We researched whether anyone in the community had done this. They hadn't. Every working recipe for DeepSeek V4 Flash on 2× DGX Spark uses vLLM (eugr/spark-vllm-docker), not SGLang. Same ~44 tok/s target, different engine.
SGLang's dsv4 backend is a tightly coupled stack designed for B200 (sm_100): C4 sparse attention, FlashMLA CUDA kernels, deep_gemm scale factor layout — built as a unit for datacenter Blackwell. Consumer Blackwell (GB10/sm_121) is not the target, and six patches in, that's undeniable.
SGLang's DeepSeek V4 Flash path is not working on DGX Spark today. This is not a complaint — it's genuinely impressive engineering for the hardware it targets. But if you have DGX Sparks and want DeepSeek V4 Flash, use vLLM.
Stepping back from the debugging loop and asking the actual question — what's the best model for agentic workloads on SGLang + 2× DGX Spark? — the answer isn't DeepSeek V4 Flash.
M2.7 was designed from the ground up for agentic use: Agent Teams, native tool calling, long-context reasoning, self-evolution. NVIDIA co-optimized SGLang kernels for it (2.7× throughput gains). Day-0 validated support on GB10. No dsv4 dependency, no FlashMLA, no compiled B200-only extensions.
More importantly: SGLang's RadixAttention prefix caching is most valuable when requests share repeated structure — system prompts, tool schemas, conversation history. M2.7's agentic design assumes exactly this pattern. The benchmark writes itself.
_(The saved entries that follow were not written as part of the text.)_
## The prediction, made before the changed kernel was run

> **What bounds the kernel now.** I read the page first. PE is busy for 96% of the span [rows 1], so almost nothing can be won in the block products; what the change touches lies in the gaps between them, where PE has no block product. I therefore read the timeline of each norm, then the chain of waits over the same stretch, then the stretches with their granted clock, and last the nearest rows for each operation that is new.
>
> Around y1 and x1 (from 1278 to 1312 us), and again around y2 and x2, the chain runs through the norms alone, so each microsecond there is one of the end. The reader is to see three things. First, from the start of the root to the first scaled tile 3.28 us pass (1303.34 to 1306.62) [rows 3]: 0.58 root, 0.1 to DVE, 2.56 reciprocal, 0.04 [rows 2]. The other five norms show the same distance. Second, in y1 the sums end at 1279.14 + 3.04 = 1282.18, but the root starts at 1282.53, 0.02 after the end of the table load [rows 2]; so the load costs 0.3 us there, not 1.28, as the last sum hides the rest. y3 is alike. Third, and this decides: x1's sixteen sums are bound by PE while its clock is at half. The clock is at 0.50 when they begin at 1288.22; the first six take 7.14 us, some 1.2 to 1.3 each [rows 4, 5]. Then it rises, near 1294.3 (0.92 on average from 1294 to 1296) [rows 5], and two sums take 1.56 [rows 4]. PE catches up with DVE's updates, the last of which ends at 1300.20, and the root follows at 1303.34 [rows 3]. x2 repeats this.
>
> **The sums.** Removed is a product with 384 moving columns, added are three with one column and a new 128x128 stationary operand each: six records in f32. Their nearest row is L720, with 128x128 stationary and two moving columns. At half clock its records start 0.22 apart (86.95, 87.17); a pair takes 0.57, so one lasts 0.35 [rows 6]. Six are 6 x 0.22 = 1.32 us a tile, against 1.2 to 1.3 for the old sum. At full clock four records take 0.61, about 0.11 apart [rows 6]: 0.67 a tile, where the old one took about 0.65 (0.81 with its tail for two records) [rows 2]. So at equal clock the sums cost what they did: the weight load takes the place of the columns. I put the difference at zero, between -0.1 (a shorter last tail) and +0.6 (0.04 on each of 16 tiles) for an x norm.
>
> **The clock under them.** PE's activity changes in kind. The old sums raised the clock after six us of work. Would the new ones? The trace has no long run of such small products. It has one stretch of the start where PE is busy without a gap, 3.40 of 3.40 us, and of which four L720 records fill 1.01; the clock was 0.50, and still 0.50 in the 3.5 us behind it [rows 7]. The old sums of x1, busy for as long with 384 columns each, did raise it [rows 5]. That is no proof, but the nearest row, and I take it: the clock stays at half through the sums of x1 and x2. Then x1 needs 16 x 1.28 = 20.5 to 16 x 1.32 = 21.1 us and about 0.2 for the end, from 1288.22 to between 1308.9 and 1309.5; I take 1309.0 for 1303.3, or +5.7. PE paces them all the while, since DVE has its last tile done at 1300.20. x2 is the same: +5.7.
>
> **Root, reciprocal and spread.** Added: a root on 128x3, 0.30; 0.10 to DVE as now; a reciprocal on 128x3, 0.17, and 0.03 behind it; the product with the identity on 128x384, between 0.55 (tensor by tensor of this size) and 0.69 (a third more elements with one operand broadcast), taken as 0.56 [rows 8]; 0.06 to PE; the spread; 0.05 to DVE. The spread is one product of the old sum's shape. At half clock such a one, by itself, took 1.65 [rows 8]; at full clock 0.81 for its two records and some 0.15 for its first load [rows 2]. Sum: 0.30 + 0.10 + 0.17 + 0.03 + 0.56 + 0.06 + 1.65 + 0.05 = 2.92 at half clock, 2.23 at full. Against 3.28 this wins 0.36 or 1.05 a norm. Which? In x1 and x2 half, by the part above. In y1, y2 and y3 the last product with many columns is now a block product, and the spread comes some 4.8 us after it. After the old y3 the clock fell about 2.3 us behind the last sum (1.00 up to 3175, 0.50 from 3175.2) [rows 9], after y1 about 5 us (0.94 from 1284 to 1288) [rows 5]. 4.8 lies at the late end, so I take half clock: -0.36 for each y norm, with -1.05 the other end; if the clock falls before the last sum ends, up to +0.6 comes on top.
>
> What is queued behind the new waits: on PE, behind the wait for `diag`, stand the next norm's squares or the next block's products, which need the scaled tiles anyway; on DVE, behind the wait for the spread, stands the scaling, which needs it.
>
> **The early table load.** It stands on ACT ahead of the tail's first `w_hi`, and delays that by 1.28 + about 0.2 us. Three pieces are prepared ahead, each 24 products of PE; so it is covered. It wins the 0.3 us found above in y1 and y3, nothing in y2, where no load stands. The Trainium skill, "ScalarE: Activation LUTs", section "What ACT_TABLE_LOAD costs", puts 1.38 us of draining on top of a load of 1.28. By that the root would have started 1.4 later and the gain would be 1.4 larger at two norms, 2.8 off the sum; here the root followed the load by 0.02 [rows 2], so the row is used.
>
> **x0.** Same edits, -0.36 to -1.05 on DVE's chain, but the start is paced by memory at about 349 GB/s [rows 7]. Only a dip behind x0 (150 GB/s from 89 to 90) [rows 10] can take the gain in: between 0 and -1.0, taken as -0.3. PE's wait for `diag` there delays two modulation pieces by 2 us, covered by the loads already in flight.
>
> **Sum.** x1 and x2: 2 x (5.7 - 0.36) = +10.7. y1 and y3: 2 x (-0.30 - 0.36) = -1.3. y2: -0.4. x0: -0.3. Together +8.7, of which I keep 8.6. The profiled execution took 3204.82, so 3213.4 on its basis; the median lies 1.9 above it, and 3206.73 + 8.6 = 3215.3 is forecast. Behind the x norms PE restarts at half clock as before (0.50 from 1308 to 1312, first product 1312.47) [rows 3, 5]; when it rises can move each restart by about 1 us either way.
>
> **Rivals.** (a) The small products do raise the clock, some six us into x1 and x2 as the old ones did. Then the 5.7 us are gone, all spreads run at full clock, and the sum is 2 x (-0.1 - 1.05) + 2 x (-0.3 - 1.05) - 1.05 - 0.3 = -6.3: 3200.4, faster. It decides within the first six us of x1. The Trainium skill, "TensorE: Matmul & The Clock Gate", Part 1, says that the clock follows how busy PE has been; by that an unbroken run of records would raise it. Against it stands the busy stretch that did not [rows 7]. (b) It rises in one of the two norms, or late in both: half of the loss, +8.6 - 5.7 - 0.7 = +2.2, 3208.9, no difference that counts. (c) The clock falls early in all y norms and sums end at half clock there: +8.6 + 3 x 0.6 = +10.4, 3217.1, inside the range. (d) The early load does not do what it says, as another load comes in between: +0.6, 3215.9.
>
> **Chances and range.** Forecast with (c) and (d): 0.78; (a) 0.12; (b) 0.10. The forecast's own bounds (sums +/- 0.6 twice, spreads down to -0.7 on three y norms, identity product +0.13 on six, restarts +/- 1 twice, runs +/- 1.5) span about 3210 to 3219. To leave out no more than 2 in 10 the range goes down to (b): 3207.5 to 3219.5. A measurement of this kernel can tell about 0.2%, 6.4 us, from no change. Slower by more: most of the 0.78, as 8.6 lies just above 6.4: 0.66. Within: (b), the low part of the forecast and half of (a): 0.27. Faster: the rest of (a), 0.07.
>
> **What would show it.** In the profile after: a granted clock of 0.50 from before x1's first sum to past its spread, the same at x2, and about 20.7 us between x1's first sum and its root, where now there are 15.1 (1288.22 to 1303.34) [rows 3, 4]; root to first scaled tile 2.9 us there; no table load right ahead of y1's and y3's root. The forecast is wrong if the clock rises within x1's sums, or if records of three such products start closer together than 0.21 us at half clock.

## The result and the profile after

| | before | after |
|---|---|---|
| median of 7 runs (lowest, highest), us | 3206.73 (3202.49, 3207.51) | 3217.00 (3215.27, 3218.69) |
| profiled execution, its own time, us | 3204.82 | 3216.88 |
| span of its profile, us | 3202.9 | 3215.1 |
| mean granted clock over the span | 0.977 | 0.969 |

We're downloading saricles/MiniMax-M2.7-NVFP4-GB10-AC — the agentic + coder recalibrated quant — to both Sparks right now. Launch scripts are ready. Once synced, we'll run the agentic benchmark we planned from the start:
The real question isn't "which engine is faster in a single prompt benchmark." It's "what happens to latency at turn 10 of an agentic loop when 80% of your context is already cached." That number matters for production agents.
Numbers coming soon.
Everyone asks about FlashAttention 3 on DGX Spark. FA3 requires tcgen05 instructions that only exist on datacenter Blackwell (B200/GB200, sm_100). GB10 is consumer Blackwell (sm_121). Neither SGLang nor TRT-LLM can use FA3 on DGX Spark. Both fall back to FlashInfer FA2. The playing field is more level than the spec sheets suggest — FA3 is not a differentiator between engines on this hardware.